Now, let’s extend the Decorator class to form a decorator for adding condiments. We can assume that adding a condiment is $1 additional charge per condiment, and we also want to be sure to add that to the ingredients list. Since the Client’s call to GetIngredient needs a std::string to display, we want to return a “mega” std::string that contains all the ingredients in the sandwich. We can designate each layer of added Decorator to return the additional condiment they added, and combine it with the Ingredients that is contained in the wrapped object to get the aggregated composition. Starting to sound a little bit like recursion?
class CondimentDecorator : public Decorator {
public:
std::string condiment_;
int cost = 1;
CondimentDecorator(std::string condiment, SandwichOrder* order) :
condiment_{condiment}, Decorator(order) {}
int GetCost() {
return cost + Decorator::GetCost();
}
std::string GetIngredient() {
return condiment_ + " " + order_->GetIngredient();
}
};
The CondimentDecorator takes two arguments during construction. The first is the type of condiment to be added, and the second one is the wrapped Sandwich which is passed into the Decorator constructor. With this implemented, let’s try adding two different condiments to our BasicSandwich.
int main () {
SandwichOrder* sandwich1 = new BasicSandwich;
SandwichOrder* decorated1 = new CondimentDecorator("mayo", sandwich1);
SandwichOrder* decorated2 = new CondimentDecorator("mustard", decorated1);
ServeOrder(decorated2);
return 0;
}
// Output
// Total Cost: 7
// Ingredients: mustard mayo Basic Bread and Meat
Now we can also implement our SideDecorator class to add the different sides to our SandwichOrder. Additional sides are $2 per side, and again, we want to return the overall ingredients and total cost at the end.
class SideDecorator : public Decorator {
public:
std::string side_;
int cost = 2;
SideDecorator(std::string side, SandwichOrder* order) :
side_{side}, Decorator(order) {}
int GetCost() {
return cost + Decorator::GetCost();
}
std::string GetIngredient() {
return side_ + " " + order_->GetIngredient();
}
};
Now, we can experiment with different combinations of sides and condiments added in different orders, and watch them recursively unfold!
int main () {
SandwichOrder* sandwich1 = new DeluxeSandwich;
SandwichOrder* decorated1 = new CondimentDecorator("mayo", sandwich1);
SandwichOrder* decorated2 = new SideDecorator("pickle", decorated1);
SandwichOrder* decorated3 = new CondimentDecorator("mustard", decorated2);
SandwichOrder* final_order = new SideDecorator("onion", decorated3);
ServeOrder(final_order);
return 0;
}
// Output
// Total Cost: 14
// Ingredients: onion mustard pickle mayo Oraganic Bread, Organic Meat, Cheese, Veggie
What was so fascinating to me is the implementation of recursion in the decorator pattern and the flexibility of adding new decorators. You could also dynamically remove a decorator layer but you would need to implement a method in Decorator that returns the underlying wrapped object.

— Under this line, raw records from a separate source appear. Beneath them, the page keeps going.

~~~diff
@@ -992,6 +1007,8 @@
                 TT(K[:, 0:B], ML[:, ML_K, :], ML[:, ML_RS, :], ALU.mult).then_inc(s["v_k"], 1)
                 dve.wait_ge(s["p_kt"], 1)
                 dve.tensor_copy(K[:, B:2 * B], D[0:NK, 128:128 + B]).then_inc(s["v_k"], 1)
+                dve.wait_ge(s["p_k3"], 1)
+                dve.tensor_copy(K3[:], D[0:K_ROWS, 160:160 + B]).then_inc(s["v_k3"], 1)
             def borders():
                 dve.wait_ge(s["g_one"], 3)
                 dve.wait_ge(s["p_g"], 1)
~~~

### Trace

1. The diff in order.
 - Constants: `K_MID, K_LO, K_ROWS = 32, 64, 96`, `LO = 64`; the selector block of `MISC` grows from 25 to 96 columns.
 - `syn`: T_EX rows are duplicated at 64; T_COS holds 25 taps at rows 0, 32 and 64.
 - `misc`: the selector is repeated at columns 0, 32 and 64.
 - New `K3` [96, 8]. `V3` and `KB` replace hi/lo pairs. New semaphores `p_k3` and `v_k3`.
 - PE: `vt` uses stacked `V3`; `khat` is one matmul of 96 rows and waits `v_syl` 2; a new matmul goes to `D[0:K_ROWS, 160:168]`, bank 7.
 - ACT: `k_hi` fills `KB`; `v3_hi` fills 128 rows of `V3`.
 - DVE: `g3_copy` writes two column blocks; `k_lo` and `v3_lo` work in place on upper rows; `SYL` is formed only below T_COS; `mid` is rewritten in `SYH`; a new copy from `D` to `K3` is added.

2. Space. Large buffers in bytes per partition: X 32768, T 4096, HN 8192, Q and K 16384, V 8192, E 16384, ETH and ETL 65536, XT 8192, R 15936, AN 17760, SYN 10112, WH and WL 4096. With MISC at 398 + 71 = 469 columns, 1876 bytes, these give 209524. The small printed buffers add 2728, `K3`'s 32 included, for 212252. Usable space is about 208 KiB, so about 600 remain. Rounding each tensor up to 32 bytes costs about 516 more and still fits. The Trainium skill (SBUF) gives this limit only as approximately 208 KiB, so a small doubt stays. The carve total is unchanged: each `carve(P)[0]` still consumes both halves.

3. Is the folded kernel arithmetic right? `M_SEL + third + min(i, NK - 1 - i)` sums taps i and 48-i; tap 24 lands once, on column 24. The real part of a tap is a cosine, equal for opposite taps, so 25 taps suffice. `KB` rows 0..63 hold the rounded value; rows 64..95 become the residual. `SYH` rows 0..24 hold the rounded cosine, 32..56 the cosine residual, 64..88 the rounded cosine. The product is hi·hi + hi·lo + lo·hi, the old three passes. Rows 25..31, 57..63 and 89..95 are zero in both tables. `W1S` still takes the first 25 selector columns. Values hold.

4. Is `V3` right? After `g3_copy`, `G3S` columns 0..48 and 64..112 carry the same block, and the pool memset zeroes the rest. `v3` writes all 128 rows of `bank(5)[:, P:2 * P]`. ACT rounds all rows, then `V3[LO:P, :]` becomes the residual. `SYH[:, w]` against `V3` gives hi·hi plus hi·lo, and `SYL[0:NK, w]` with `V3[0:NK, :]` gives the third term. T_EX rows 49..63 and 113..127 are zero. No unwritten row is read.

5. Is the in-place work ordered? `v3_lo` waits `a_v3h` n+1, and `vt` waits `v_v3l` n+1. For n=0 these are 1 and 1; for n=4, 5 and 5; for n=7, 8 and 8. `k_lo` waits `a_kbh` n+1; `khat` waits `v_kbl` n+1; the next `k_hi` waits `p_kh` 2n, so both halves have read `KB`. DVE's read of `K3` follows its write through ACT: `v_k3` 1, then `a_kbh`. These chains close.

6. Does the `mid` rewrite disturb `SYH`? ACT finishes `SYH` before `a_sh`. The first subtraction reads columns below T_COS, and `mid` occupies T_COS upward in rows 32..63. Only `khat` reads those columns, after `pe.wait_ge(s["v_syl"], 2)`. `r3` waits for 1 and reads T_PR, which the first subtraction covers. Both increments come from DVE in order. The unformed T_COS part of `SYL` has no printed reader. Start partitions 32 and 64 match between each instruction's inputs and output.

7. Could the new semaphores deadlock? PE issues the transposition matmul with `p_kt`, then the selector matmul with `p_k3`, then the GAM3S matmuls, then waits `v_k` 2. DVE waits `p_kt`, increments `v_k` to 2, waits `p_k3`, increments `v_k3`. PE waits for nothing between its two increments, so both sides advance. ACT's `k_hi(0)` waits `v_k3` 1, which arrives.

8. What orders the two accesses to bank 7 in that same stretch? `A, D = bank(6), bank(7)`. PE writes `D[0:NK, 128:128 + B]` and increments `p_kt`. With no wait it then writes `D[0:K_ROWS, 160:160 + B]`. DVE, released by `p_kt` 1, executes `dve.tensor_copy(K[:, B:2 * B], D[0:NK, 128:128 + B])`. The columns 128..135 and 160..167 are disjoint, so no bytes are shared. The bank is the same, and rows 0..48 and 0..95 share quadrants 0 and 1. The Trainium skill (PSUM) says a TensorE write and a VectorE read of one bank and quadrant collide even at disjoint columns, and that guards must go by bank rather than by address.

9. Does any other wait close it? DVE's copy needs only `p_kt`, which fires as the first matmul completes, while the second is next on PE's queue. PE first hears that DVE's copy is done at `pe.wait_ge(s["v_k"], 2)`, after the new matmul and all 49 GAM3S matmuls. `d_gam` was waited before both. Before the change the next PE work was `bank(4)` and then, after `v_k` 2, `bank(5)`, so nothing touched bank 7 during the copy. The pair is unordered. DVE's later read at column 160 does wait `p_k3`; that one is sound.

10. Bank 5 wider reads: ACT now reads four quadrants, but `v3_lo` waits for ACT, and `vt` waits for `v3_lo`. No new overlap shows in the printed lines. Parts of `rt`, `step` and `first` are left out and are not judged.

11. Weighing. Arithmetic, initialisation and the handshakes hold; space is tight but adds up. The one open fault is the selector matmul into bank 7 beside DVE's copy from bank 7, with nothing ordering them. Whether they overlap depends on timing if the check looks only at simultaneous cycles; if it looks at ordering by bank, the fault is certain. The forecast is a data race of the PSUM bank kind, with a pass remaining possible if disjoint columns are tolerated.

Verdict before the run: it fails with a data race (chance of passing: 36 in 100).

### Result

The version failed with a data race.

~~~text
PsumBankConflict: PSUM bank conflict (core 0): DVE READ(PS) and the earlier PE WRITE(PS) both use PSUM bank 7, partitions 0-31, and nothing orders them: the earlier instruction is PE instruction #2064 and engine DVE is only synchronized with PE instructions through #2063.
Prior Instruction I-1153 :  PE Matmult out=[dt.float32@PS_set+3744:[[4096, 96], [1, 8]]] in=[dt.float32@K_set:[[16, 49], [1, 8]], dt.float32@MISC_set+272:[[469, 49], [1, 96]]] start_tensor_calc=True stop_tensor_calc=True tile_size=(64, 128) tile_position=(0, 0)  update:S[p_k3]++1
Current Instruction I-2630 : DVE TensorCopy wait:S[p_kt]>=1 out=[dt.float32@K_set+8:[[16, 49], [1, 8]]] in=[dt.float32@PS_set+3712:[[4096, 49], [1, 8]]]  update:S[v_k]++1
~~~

SandwichOrder* unwrap = dynamic_cast<SandwichOrder*>(final_order)->getWrapped();
Some other fun decorator projects you can try to recreate include:
- Text Formatting: start with a simple text processing example. Create a Text class that represents plain text. Then, implement decorators like BoldDecorator, ItalicDecorator, UnderlineDecorator and add different formatting styles to the text.
- Beverage Maker: Similar to the sandwich example, but imagine the different decorators you can add to it.
- ShapeDrawing: Suppose you’re building a graphics application. Start with a base Shape class that defines basic shape behavior. You can implement various shapes like circle, rectangle, triangle. Implement decorators like ColorDecorator and PatternDecorator that add visual enhancements to shapes without modifying their core behavior.